AES is making the Tender Offers only by, and pursuant to, the terms of the Tender Offer Materials. The Tender Offers are not being made to holders of Securities in any jurisdiction in which the making or acceptance thereof would not be in compliance with the securities, blue sky or other laws of such jurisdiction. In any jurisdiction in which the securities laws or blue sky laws require the Tender Offers to be made by a licensed broker or dealer, the Tender Offers will be deemed to be made on behalf of AES by the Dealer Manager, or one or more registered brokers or dealers that are licensed under the laws of such jurisdiction.

About AES

The AES Corporation (NYSE: AES) is a Fortune 200 global power company. AES provides affordable, sustainable energy to 23 countries through its diverse portfolio of distribution businesses as well as thermal and renewable generation facilities. AES’s workforce of 25,000 people is committed to operational excellence and meeting the world’s changing power needs. AES’s 2012 revenues were $18 billion and AES owns and manages $42 billion in total assets.

Safe Harbor Disclosure

This news release contains forward-looking statements within the meaning of the Securities Act of 1933 and of the Securities Exchange Act of 1934. Forward-looking statements are not intended to be a guarantee of future results, but instead constitute AES’s current expectations based on reasonable assumptions. Actual results could differ materially from those projected in AES’s forward-looking statements due to risks, uncertainties and other factors. Important factors that could affect actual results are discussed in the Tender Offer Materials related to the Tender Offers and AES’s filings with the SEC, including, but not limited to, the risks discussed under Item 1A “Risk Factors” and Item 7 “Management’s Discussion & Analysis of Financial Condition and Results of Operations” in AES’ 2012 Annual Report on Form 10-K and in subsequent reports filed with the SEC. Readers are encouraged to read AES’s filings to learn more about the risk factors associated with AES’s business. AES undertakes no obligation to update or revise any forward-looking statements, whether as a result of new information, future events or otherwise.

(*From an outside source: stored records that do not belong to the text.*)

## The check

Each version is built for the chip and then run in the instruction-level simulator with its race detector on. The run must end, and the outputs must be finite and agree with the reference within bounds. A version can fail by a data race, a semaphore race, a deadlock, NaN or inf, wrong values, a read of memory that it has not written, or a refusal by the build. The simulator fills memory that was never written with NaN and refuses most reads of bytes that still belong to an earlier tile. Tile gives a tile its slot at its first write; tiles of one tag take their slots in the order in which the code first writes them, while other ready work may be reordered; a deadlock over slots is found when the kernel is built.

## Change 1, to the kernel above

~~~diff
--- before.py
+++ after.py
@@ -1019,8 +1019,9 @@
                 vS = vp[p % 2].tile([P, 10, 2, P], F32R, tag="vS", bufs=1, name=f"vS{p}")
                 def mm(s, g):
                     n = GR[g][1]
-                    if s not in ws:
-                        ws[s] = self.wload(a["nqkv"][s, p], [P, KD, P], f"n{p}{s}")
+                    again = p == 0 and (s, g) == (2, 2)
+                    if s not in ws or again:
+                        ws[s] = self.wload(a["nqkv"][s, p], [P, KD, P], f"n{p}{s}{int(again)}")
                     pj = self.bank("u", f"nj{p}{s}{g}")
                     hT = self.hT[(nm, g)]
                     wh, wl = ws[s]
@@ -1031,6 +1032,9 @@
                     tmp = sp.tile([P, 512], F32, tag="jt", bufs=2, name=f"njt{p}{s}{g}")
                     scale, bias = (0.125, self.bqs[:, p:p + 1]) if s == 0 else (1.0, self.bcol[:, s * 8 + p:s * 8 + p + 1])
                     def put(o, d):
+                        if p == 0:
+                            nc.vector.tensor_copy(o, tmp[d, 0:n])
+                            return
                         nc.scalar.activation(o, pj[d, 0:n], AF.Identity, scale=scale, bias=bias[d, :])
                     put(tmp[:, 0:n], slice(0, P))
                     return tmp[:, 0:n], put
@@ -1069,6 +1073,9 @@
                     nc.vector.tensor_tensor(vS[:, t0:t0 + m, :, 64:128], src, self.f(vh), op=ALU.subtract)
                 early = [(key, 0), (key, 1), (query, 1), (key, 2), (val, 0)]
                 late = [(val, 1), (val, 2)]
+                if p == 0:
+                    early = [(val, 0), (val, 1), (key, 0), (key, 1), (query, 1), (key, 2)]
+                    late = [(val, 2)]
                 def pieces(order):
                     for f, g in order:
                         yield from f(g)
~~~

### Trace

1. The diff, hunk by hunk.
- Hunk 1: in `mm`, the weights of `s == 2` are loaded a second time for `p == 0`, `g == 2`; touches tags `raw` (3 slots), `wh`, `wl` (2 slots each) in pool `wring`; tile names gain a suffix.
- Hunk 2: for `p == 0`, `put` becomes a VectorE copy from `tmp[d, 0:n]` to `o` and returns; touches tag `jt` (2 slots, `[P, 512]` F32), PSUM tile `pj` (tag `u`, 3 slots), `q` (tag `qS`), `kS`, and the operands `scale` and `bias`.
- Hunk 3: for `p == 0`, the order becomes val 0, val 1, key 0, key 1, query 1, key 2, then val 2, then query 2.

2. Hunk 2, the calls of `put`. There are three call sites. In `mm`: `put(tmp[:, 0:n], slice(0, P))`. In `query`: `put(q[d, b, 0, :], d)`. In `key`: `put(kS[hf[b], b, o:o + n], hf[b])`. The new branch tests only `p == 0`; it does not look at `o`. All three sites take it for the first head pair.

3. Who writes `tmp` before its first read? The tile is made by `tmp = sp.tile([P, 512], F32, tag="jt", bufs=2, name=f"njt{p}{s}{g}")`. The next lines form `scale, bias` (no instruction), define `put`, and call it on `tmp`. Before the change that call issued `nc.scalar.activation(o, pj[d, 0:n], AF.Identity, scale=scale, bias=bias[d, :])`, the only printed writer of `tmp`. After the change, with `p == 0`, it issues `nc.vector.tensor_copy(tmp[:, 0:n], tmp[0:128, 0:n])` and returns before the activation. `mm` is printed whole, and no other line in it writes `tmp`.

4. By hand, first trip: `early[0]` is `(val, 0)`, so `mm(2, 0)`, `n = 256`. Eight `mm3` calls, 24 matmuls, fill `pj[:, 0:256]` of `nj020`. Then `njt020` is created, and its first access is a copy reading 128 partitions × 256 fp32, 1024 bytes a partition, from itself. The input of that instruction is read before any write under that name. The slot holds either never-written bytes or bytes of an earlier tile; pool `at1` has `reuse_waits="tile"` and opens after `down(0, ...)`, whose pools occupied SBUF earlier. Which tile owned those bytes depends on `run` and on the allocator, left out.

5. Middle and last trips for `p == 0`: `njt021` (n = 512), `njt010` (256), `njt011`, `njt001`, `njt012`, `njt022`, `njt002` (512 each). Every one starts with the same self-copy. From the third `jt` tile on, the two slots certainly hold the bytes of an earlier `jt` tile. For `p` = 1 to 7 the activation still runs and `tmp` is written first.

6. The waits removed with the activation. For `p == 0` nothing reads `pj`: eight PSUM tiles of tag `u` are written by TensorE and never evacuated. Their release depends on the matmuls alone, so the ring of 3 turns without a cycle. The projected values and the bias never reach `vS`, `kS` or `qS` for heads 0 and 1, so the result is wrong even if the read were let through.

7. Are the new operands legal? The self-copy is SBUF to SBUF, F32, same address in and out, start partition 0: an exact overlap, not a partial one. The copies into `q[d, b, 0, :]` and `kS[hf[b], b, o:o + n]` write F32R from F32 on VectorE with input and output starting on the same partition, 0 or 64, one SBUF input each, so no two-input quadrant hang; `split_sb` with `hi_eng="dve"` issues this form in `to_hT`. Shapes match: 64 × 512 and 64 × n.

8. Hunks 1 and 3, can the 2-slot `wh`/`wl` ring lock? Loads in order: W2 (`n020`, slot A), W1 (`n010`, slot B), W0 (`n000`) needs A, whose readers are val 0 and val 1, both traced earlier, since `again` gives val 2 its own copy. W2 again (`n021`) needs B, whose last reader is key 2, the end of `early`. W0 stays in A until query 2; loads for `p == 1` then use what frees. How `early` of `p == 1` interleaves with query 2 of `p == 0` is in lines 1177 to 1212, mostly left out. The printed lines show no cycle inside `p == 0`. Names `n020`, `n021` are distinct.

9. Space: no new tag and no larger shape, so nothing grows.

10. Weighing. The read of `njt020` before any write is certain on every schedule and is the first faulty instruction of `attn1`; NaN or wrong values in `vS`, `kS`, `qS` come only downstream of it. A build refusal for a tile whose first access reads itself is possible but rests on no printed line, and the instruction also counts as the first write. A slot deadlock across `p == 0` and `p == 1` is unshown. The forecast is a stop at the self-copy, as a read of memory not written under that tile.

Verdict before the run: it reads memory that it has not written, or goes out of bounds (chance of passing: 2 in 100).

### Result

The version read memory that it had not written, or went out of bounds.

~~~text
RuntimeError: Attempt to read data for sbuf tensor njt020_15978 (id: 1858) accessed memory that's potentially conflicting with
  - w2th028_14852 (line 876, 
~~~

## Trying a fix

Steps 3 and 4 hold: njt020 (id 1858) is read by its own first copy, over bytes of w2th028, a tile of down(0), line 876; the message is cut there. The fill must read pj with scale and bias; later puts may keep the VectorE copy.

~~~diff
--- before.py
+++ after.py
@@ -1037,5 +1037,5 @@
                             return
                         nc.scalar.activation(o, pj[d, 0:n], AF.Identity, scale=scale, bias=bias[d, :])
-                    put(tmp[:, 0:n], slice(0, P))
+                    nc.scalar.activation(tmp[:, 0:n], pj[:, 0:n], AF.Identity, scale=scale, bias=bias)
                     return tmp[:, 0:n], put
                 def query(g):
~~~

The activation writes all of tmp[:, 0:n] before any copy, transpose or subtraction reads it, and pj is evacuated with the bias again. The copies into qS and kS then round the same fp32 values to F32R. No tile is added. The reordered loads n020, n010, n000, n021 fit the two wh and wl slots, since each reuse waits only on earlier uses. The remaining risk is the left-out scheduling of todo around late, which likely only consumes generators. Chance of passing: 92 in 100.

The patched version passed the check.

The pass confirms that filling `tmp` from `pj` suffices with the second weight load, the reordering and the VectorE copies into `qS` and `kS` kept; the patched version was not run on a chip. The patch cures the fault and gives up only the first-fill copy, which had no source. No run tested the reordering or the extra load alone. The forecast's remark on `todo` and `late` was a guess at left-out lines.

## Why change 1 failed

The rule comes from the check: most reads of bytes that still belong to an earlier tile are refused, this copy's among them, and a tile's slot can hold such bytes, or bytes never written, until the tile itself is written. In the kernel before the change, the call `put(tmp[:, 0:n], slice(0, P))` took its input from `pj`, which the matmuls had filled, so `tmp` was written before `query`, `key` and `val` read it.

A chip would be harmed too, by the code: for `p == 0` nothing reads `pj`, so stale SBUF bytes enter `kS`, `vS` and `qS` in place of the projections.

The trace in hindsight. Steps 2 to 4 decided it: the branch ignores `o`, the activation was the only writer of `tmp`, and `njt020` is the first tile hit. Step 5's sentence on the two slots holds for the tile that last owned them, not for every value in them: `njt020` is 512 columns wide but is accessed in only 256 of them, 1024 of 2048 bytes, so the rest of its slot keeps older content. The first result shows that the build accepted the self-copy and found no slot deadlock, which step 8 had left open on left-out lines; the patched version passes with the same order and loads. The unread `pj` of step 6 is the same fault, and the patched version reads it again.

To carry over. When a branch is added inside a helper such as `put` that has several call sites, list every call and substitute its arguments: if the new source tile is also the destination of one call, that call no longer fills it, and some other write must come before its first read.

Any Stockholder who desires a copy of AES’s 2012 Annual Report on Form 10-K dated on or about February 26, 2013 may obtain a copy (excluding Exhibits) without charge by addressing a request to the Office of the Corporate Secretary, The AES Corporation, 4300 Wilson Boulevard, Arlington, Virginia 22203. Exhibits also may be requested, but a charge equal to the reproduction cost thereof will be made.